- Parent company: Universal Music Group
- Founded: 1999
- Distributor(s): Verve Label Group
- Genre: Musical Theatre
- Country of origin: US
- Official website: Decca Broadway

= Decca Broadway =

Decca Broadway is an American record label specializing in musical theater recordings founded in 1999 by Decca Records and is a unit of Universal Music Group.
Decca Broadway issued both new original cast albums as well as reissues of classic musical theater performances from the catalogues of record labels Universal Music and predecessor companies acquired over the years including Decca which pioneered the release of original cast albums. Decca Broadway was absorbed into UMG's Verve Records in 2013. Verve Label Group relaunched the Decca Broadway label in 2019.

== History ==
In 1949, Decca began to re-release the best-selling of these albums on LP and in the late 1950s began offer different versions of electronically enhanced for stereo editions, which sounded thin and hollow.

Some of these versions employed varying combinations of phase shift, comb filters and EQ splits over the two channels - sometimes all at the same time while other more popular versions left the original monaural track alone on the left and put all the fake re-processing on the right. At least with that format, a record buyer could enjoy the original untouched monaural performance simply by switching their balance control all the way to the left.

In the early days of home consoles with 3-channel amplifiers, Decca and other labels responded by releasing still other versions with the untouched monaural program alone in the lateral plane and the processing alone in the vertical plane. This allowed phonograph owners with such a console to raise or lower just the center (mono) channel to their individually desired level.

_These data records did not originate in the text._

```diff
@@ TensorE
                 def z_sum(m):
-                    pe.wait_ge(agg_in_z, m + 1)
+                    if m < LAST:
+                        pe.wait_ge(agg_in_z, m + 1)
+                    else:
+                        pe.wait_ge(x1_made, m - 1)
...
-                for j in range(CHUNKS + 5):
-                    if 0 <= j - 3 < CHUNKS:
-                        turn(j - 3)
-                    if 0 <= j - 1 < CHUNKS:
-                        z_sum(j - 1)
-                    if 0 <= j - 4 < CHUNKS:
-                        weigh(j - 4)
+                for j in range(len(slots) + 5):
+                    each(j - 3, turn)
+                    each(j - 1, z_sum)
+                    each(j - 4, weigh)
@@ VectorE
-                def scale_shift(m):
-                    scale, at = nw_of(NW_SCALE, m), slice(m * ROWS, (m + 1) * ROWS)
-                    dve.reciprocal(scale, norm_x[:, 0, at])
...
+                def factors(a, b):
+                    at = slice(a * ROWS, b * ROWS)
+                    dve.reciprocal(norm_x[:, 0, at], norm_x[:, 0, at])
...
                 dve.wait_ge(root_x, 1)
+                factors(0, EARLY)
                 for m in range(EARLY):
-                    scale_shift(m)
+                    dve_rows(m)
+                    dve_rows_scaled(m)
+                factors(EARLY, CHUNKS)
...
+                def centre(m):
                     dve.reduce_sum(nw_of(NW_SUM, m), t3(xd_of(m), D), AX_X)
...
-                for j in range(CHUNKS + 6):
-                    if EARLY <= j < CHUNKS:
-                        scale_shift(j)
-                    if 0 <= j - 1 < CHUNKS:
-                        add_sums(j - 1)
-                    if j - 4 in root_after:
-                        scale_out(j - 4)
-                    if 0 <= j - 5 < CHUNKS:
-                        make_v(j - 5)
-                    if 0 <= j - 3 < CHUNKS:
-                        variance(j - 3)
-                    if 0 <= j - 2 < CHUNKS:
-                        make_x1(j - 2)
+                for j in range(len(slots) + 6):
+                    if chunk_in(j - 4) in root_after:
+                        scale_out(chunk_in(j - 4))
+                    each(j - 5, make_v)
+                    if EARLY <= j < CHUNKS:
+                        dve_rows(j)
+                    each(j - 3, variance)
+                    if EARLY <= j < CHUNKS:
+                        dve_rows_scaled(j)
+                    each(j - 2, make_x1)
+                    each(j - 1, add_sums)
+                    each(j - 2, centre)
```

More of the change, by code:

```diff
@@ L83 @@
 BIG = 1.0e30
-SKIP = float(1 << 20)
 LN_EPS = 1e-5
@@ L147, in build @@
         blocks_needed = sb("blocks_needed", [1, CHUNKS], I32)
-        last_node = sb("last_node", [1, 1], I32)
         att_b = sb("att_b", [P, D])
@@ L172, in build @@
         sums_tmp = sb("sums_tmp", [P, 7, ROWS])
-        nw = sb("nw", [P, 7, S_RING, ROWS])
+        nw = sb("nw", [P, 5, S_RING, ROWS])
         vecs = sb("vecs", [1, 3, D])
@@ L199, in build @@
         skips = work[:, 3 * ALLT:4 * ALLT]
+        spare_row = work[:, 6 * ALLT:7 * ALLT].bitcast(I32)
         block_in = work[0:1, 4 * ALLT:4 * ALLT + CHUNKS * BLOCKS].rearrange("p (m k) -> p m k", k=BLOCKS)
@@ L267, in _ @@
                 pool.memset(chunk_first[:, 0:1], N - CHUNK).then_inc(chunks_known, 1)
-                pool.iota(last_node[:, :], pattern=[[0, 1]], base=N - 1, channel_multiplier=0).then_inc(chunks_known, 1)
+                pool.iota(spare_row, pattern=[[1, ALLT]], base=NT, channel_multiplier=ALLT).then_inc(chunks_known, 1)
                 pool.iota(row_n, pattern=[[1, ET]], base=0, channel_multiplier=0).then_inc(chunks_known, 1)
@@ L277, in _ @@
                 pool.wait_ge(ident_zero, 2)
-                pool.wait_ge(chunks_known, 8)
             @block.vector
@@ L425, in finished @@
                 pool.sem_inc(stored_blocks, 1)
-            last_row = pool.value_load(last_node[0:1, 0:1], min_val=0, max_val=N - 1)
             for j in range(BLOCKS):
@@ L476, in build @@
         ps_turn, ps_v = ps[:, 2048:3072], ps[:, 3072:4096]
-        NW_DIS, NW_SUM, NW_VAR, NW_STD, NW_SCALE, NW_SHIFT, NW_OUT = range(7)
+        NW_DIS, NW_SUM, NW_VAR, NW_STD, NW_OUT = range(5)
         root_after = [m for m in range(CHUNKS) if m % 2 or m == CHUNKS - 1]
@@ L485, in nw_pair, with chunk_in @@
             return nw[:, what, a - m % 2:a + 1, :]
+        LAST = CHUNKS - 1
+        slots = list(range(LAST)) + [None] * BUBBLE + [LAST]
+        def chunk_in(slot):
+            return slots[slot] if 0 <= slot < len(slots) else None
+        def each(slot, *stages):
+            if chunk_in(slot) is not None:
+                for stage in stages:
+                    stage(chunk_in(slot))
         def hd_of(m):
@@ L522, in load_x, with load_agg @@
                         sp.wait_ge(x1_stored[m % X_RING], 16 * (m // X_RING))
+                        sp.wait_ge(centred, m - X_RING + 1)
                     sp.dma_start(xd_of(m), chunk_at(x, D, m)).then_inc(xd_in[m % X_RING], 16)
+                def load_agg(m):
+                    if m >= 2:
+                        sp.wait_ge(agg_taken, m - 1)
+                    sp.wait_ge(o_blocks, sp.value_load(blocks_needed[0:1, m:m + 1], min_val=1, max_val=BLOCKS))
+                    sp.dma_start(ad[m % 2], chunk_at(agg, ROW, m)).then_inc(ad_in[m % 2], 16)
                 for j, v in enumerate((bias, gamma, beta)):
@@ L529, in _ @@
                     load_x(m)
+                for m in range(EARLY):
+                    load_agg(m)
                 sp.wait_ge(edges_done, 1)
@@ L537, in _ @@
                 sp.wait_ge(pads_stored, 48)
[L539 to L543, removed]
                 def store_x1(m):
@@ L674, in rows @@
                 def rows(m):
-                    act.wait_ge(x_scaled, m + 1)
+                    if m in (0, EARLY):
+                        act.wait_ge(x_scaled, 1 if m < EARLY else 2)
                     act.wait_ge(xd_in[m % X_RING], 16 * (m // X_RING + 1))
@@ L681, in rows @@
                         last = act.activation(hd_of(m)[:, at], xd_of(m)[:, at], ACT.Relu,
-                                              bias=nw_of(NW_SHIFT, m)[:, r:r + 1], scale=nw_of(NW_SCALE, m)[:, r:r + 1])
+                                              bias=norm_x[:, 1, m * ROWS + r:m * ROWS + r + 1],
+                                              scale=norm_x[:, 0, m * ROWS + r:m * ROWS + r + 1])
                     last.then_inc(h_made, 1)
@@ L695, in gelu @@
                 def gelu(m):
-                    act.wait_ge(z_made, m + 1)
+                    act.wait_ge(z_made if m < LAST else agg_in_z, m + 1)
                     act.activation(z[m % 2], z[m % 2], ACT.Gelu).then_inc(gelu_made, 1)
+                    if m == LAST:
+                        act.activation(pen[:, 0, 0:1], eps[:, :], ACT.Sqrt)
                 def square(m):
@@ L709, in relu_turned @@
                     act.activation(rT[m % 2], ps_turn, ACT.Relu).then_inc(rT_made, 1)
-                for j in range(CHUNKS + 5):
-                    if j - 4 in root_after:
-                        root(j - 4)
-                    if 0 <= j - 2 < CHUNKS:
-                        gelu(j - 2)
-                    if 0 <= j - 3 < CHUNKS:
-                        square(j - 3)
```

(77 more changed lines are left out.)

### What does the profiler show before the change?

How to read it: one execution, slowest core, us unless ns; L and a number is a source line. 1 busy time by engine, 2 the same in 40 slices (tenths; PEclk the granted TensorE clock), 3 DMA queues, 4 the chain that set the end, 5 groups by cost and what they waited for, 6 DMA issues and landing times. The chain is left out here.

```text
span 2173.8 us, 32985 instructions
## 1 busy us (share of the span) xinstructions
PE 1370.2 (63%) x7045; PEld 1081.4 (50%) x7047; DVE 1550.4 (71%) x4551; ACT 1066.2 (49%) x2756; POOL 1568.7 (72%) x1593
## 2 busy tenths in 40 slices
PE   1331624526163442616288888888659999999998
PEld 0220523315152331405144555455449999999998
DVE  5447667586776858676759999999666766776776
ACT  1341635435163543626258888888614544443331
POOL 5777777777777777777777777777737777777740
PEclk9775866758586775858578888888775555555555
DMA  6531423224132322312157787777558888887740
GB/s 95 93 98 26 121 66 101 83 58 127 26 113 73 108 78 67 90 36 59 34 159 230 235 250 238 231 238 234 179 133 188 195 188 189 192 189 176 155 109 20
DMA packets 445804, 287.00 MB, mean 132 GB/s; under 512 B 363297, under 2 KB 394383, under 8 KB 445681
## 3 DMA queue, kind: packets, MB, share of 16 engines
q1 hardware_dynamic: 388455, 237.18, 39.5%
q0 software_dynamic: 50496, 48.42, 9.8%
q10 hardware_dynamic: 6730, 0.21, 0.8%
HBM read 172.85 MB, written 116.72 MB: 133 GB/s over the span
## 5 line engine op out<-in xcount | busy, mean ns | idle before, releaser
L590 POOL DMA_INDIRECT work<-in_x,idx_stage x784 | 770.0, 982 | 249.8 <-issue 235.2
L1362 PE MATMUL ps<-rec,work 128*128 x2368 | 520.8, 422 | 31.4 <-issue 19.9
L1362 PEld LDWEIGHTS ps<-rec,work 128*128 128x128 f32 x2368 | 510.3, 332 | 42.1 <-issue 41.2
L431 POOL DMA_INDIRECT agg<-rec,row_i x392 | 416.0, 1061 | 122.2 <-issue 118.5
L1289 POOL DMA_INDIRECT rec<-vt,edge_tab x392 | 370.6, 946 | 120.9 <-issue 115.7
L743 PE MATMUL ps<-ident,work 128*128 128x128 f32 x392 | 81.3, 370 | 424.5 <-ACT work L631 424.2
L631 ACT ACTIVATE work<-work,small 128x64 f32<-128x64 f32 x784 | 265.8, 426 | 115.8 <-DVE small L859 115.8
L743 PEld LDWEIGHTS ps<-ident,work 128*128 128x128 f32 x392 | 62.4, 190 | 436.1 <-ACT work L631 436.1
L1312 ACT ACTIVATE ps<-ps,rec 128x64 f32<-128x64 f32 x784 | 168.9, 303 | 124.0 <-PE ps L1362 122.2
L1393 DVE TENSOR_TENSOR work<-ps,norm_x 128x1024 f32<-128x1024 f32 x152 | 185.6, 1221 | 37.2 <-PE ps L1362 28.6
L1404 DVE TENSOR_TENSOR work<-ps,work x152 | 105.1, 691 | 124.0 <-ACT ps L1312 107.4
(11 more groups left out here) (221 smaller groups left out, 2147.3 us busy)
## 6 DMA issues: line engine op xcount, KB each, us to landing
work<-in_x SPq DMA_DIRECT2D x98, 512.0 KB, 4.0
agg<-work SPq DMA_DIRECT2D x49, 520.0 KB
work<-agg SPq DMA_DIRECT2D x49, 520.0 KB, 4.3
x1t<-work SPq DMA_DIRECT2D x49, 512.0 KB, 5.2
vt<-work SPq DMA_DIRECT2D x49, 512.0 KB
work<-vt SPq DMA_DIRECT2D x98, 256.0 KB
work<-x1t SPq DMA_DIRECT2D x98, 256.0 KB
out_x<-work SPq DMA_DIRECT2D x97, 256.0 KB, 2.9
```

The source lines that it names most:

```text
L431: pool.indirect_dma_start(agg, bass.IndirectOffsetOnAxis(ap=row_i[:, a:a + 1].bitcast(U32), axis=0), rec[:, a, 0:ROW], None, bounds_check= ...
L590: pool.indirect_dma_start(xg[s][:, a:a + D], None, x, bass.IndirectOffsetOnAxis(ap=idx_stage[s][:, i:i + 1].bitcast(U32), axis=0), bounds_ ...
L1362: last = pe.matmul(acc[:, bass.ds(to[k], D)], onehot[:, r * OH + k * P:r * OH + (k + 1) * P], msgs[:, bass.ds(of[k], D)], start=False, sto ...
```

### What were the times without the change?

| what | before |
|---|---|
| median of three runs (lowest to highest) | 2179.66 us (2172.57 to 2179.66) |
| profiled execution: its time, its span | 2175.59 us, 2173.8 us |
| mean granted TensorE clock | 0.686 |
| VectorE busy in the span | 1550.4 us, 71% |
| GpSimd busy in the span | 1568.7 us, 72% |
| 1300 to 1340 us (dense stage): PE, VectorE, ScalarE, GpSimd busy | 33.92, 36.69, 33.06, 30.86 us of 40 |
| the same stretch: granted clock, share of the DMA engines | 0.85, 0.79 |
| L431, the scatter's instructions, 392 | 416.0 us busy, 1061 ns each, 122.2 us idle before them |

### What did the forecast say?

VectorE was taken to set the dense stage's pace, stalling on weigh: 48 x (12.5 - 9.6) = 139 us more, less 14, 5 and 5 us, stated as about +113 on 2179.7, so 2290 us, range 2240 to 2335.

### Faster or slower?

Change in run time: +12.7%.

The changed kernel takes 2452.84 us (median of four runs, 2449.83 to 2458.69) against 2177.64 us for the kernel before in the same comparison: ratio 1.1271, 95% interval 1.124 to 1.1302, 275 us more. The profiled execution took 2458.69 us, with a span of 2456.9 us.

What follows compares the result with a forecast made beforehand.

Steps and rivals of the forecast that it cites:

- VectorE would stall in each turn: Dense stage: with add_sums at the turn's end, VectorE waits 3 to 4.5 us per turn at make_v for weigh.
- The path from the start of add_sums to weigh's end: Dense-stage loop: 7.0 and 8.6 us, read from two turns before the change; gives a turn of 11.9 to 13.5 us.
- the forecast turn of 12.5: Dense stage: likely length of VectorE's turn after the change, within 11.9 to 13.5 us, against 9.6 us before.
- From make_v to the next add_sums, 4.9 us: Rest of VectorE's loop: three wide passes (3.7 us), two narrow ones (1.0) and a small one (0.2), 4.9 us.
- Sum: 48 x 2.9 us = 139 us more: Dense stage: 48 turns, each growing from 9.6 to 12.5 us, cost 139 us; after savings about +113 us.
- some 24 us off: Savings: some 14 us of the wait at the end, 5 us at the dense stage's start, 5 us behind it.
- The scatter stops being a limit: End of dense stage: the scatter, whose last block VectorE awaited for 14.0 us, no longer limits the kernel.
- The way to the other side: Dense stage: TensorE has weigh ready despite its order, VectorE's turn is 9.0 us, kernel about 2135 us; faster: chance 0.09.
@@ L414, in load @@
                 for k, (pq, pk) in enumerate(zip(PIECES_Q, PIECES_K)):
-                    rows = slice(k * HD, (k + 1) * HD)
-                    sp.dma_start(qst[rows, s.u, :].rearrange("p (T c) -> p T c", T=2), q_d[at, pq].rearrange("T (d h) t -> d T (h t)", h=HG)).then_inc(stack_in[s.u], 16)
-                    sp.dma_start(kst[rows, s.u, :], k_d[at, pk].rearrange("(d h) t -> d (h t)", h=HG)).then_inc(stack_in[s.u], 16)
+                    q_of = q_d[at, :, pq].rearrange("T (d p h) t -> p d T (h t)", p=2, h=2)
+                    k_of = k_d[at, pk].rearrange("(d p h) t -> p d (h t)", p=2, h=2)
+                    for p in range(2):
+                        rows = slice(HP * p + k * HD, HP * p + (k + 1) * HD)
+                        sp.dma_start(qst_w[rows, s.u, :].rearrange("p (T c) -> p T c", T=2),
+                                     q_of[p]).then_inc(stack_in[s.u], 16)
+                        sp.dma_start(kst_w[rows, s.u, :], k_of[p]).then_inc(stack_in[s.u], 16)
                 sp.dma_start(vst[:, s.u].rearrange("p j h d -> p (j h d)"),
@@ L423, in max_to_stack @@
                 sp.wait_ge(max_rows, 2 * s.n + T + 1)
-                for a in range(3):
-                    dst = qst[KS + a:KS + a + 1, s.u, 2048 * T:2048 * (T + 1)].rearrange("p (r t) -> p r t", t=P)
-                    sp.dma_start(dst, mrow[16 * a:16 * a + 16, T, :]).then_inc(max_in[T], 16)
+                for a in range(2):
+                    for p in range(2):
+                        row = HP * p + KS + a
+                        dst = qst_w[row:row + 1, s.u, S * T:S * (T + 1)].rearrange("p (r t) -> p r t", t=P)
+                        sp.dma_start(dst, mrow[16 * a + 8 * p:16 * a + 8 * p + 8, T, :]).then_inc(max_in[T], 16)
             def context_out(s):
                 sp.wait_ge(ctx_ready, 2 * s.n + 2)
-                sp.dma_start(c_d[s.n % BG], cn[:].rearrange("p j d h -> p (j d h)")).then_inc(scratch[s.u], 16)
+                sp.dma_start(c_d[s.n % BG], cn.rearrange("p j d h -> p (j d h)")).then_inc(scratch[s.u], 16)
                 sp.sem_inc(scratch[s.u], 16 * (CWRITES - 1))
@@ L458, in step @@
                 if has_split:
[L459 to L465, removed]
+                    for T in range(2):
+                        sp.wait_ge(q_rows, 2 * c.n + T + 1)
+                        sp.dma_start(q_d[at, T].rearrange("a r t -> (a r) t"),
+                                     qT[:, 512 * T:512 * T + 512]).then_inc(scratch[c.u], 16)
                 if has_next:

The label was out of the business of recording new cast albums by the end of the 1950s. Decca was bought by MCA and in the early 1970s many of these titles were re-released on the MCA label, all using the fake stereo masters, a condition which for the most part wasn't even beginning to be rectified until 20 years later until expanded silver, gold and diamond anniversary editions were prepared - some using pristine previously-unheard safety masters of some performances that had become worn out after repeated re-mastering..

MCA released many of their classic shows on CD in the 1990s, going back to original master discs and tapes to generate excellent sounding (and complete) remasters of the originals. When MCA and PolyGram were merged into the new Universal Music Group, a new label, Decca Broadway, was born. The new label's catalogue incorporated other musical theatre albums whose rights were owned by Universal Music.

Decca Broadway has re-mastered and reissued virtually every cast album in the old Decca catalogue including many rare titles that had not been available in almost 50 years. Decca Broadway has also recorded recent hits including: Wicked, Monty Python's Spamalot, Seussical, and Spring Awakening. Wicked in particular has been a big seller for the label and continues to sell well. Although they are being selective about what they record, Decca Broadway plans to continue making cast albums, including Mel Brooks' Young Frankenstein and Andrew Lippa's The Addams Family: A New Musical. Although some of the slower-selling catalog titles have been deleted, many remain available as downloads.

In 2012, UMG acquired EMI, and thus Decca Broadway took over the rights to EMI's musical theatre catalogue. The following year, the imprint was absorbed into Verve Records.

In 2019, Verve Label Group relaunched the Decca Broadway label.